I'm confused because I thought that the first sentence was part of the definition of a $k$-dimensional manifold. I don't understand what I'm being asked to prove.
On
Let $p\in M$,
then by definition of manifold there exist co-ordinate chart $(\phi,U)$ around $p$. Hence $\phi$ is homeomorphism from $U$ to some open subset $V$ of $\mathbb R^n$. As $V$ is open there exist $r>0$ such that $B(\phi(p),r) \subseteq V$.
Now let $W=\phi^{-1}(B(\phi(p),r))$.
As $W$ is homeomorphic to $B(\phi(p),r)$ and $B(\phi(p),r)$ is homeomorphic to $\mathbb R^n$, $W $ is homeomorphic to $\mathbb R^n$.

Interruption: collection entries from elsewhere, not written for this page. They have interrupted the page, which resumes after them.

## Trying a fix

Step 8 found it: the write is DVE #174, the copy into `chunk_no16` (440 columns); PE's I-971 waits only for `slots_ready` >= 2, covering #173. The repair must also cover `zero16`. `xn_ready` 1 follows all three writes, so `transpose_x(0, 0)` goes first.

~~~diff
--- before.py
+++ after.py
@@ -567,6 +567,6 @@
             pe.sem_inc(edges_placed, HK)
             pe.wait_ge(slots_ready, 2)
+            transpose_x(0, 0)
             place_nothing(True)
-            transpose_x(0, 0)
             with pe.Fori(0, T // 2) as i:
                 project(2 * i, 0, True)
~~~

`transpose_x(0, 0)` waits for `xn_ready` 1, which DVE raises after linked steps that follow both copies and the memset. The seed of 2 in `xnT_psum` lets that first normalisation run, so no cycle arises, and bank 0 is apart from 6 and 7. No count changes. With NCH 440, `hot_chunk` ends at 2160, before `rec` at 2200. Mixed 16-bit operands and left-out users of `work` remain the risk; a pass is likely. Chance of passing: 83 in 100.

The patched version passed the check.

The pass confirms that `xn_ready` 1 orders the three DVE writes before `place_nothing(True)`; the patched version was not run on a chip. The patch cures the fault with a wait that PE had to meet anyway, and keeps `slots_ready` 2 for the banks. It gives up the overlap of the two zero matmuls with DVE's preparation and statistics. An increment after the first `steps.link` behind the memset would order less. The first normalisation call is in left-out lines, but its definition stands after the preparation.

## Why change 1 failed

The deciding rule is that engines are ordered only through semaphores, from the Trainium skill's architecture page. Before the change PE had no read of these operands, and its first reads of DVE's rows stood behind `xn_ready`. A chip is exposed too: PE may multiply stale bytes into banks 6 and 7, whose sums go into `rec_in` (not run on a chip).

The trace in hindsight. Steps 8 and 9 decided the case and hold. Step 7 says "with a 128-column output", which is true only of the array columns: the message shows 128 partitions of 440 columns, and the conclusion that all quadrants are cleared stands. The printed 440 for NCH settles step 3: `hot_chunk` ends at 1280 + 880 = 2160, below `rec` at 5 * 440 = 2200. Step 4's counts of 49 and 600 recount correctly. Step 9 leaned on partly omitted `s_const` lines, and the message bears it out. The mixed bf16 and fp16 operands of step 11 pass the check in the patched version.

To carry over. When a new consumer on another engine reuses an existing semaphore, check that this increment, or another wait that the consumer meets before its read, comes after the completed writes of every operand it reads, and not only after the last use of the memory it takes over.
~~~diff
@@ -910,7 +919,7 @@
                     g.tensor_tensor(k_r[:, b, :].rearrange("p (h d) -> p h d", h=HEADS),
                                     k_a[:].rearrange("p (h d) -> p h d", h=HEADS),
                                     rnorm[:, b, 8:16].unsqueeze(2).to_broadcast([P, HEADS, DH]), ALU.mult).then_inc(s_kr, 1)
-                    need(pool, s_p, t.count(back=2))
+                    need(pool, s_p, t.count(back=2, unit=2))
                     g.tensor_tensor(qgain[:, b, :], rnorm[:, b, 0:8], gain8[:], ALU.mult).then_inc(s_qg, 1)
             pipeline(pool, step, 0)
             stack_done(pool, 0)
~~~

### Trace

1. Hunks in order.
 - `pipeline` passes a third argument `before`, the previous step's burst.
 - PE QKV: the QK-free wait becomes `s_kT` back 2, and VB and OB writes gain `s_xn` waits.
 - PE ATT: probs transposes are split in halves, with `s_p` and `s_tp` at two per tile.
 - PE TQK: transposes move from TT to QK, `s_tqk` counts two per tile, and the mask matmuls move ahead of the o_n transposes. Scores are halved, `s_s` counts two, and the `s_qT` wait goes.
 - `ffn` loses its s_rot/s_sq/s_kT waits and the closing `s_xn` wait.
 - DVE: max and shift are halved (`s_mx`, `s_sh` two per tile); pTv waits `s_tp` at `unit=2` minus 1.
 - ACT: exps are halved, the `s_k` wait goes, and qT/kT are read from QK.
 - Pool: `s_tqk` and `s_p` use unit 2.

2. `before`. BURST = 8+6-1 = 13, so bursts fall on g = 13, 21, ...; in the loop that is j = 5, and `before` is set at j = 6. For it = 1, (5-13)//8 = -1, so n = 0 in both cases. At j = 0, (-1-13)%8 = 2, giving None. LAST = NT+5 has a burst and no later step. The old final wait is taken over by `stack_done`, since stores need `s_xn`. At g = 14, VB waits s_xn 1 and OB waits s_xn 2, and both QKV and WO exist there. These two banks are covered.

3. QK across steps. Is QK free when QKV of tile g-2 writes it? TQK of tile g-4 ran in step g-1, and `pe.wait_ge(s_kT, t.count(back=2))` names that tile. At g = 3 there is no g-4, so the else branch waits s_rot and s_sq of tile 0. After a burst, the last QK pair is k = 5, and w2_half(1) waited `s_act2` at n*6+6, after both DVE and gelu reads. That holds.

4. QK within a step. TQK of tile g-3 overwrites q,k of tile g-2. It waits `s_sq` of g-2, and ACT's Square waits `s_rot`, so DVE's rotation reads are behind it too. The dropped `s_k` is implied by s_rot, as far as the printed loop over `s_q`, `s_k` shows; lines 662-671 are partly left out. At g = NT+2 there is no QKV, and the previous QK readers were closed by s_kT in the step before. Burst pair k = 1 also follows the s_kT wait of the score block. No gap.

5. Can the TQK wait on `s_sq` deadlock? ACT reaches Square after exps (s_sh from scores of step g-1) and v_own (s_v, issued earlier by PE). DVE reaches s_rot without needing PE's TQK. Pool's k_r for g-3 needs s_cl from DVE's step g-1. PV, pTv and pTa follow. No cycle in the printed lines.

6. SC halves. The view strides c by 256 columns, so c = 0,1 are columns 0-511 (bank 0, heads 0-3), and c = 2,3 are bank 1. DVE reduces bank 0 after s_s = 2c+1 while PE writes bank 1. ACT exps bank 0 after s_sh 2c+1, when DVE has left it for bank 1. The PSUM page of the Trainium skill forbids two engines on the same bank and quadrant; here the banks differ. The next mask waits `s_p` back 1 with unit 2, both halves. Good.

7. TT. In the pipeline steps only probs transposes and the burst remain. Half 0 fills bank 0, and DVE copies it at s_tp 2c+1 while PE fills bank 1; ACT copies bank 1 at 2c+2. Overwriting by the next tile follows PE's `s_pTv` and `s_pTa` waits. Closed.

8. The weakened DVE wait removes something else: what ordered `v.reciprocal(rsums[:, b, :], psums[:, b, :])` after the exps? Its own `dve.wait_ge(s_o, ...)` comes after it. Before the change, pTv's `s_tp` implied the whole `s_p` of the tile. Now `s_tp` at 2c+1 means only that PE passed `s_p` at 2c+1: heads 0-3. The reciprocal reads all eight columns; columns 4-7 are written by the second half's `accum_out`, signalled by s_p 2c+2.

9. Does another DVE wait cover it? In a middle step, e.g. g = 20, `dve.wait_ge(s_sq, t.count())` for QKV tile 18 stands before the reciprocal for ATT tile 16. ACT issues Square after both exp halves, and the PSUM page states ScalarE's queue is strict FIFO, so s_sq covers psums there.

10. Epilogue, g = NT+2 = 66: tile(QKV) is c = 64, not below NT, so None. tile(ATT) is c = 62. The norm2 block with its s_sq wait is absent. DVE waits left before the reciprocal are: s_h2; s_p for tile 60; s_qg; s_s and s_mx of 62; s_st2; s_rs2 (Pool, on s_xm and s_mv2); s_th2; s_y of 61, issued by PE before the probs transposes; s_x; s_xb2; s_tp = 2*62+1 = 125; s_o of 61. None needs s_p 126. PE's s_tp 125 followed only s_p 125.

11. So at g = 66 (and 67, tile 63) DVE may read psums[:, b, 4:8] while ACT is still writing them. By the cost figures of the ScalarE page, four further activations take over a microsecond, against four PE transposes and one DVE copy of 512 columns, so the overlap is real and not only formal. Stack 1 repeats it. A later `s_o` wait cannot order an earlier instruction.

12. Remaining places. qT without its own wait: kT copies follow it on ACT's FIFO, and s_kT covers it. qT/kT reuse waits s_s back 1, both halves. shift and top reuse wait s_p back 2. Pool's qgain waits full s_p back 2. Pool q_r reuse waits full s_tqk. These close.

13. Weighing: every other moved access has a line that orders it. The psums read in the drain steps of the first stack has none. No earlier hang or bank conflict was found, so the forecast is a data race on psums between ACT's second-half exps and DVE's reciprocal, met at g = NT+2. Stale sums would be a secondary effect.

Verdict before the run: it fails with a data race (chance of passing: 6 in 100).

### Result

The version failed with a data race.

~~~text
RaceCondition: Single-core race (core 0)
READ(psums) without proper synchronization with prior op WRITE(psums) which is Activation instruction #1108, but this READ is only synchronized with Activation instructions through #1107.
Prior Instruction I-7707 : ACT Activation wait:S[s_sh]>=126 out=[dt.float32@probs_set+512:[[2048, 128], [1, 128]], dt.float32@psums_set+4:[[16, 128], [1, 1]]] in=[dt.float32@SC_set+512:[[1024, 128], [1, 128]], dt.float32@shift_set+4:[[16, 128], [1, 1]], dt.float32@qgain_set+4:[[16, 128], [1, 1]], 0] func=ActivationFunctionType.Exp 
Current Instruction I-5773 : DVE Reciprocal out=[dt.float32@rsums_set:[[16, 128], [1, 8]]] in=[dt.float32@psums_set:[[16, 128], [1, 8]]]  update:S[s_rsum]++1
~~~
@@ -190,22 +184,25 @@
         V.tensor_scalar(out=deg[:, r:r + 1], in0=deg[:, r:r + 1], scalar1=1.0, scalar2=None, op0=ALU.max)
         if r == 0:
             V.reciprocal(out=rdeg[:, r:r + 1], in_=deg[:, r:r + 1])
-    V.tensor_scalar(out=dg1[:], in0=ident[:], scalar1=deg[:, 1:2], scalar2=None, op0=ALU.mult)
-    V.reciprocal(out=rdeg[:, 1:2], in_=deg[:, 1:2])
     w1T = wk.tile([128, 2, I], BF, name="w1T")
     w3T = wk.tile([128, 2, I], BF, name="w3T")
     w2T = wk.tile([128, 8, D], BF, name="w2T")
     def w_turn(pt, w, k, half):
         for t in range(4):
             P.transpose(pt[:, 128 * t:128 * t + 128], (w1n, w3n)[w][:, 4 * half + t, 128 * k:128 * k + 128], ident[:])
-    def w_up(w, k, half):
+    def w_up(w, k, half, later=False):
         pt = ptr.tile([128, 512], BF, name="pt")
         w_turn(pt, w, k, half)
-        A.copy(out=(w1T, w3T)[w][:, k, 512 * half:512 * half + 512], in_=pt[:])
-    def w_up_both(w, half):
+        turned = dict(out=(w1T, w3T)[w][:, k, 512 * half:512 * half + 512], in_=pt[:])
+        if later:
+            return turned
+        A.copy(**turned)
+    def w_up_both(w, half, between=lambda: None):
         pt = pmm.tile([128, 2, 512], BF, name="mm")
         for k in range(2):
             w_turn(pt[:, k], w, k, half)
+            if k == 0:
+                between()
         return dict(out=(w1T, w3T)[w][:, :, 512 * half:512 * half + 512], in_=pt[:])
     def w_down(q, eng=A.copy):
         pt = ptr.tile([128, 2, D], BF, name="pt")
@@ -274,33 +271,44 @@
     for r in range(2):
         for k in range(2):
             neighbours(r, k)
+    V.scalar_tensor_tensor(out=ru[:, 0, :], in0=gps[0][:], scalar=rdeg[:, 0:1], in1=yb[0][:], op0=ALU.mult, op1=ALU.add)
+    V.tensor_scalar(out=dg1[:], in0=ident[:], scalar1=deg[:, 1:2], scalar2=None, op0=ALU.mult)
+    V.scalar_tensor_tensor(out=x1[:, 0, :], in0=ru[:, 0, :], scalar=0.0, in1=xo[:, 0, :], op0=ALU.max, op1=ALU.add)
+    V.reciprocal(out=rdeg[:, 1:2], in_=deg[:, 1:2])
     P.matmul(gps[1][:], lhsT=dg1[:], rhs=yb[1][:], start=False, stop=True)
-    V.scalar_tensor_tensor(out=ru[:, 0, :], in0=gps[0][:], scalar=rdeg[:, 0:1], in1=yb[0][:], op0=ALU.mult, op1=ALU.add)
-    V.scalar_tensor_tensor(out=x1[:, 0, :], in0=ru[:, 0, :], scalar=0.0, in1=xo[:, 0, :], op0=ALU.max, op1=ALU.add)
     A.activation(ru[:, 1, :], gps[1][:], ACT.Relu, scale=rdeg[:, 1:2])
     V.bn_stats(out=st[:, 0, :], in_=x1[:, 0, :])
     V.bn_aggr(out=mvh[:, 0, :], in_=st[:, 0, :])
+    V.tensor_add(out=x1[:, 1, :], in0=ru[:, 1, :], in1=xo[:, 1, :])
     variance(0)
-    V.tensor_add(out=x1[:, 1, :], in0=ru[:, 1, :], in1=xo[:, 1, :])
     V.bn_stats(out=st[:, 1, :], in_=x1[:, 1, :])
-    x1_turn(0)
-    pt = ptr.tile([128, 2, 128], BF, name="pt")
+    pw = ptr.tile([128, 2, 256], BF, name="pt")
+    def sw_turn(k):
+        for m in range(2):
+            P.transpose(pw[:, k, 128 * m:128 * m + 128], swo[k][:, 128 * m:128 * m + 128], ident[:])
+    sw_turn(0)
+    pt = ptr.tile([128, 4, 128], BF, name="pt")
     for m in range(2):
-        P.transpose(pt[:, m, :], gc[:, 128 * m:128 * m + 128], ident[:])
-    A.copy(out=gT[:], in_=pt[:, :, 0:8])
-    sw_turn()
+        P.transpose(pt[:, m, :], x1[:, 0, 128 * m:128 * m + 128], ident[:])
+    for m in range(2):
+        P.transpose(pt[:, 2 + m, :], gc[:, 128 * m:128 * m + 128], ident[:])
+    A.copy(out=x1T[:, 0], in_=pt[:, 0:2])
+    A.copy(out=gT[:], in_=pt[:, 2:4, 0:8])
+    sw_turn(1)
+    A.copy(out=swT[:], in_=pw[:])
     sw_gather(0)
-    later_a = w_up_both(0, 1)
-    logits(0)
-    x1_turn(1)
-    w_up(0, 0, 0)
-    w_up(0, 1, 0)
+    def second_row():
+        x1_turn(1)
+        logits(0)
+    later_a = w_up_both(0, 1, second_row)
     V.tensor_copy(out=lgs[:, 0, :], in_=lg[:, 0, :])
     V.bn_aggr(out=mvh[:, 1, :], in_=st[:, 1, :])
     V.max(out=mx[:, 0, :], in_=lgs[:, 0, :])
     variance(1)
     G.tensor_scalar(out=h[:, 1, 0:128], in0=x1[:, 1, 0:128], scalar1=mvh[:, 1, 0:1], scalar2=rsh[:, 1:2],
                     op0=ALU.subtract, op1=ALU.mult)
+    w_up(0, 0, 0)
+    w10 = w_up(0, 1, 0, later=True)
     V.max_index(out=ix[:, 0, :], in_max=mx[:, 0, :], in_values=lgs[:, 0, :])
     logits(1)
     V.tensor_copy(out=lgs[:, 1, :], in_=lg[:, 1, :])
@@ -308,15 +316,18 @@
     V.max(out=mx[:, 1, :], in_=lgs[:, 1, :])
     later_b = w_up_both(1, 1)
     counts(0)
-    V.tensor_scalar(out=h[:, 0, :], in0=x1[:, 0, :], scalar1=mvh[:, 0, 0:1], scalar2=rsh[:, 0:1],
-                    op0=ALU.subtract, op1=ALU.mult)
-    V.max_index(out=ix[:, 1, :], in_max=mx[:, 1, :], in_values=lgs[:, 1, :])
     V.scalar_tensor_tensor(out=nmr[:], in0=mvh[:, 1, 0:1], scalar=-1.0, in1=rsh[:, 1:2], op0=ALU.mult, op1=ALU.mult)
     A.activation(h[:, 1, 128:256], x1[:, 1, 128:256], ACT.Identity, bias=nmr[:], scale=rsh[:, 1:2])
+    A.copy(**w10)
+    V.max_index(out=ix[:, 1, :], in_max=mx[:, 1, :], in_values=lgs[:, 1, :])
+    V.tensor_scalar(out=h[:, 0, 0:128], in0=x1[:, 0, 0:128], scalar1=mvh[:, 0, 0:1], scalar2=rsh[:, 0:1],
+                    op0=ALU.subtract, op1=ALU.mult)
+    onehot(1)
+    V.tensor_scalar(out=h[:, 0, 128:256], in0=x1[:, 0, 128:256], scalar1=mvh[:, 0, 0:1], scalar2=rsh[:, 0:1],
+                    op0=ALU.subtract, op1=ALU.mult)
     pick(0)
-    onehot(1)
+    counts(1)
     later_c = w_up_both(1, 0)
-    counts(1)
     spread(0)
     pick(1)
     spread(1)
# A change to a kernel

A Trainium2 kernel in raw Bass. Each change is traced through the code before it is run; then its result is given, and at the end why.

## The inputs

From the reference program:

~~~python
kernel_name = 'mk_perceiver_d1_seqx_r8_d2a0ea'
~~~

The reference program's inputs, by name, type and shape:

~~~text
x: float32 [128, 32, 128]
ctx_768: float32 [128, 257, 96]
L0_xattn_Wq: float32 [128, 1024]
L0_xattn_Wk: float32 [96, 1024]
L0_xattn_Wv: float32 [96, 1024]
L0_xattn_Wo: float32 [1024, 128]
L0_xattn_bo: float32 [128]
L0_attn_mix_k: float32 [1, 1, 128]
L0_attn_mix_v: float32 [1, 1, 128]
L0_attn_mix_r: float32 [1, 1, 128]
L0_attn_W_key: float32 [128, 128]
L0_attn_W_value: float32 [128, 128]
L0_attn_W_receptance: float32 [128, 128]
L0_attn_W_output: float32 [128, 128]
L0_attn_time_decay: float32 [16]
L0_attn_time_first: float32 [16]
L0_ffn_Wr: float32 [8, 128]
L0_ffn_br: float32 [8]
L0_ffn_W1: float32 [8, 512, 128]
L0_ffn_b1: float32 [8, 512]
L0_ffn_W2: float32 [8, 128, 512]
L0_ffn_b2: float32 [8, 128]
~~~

It is obvious that if the definition ( homeomorphic to $\mathbb{R}^k$ ) implies your definition.
Now suppose for every point $p \in M$, there exists homeomorphism $h \colon U \to U'$ where $U \subseteq M$ and $U' \subseteq \mathbb{R}^k$ are open. Take an open ball $V'$ centered at $h(p)$ and $V' \subset U'$. The restriction $h|_{h^{-1}(V')} \colon h^{-1}(V') \to V'$ is an homeomorphism. Then we know an open ball $V'$ is homeomorphic to $\mathbb{R}^k$.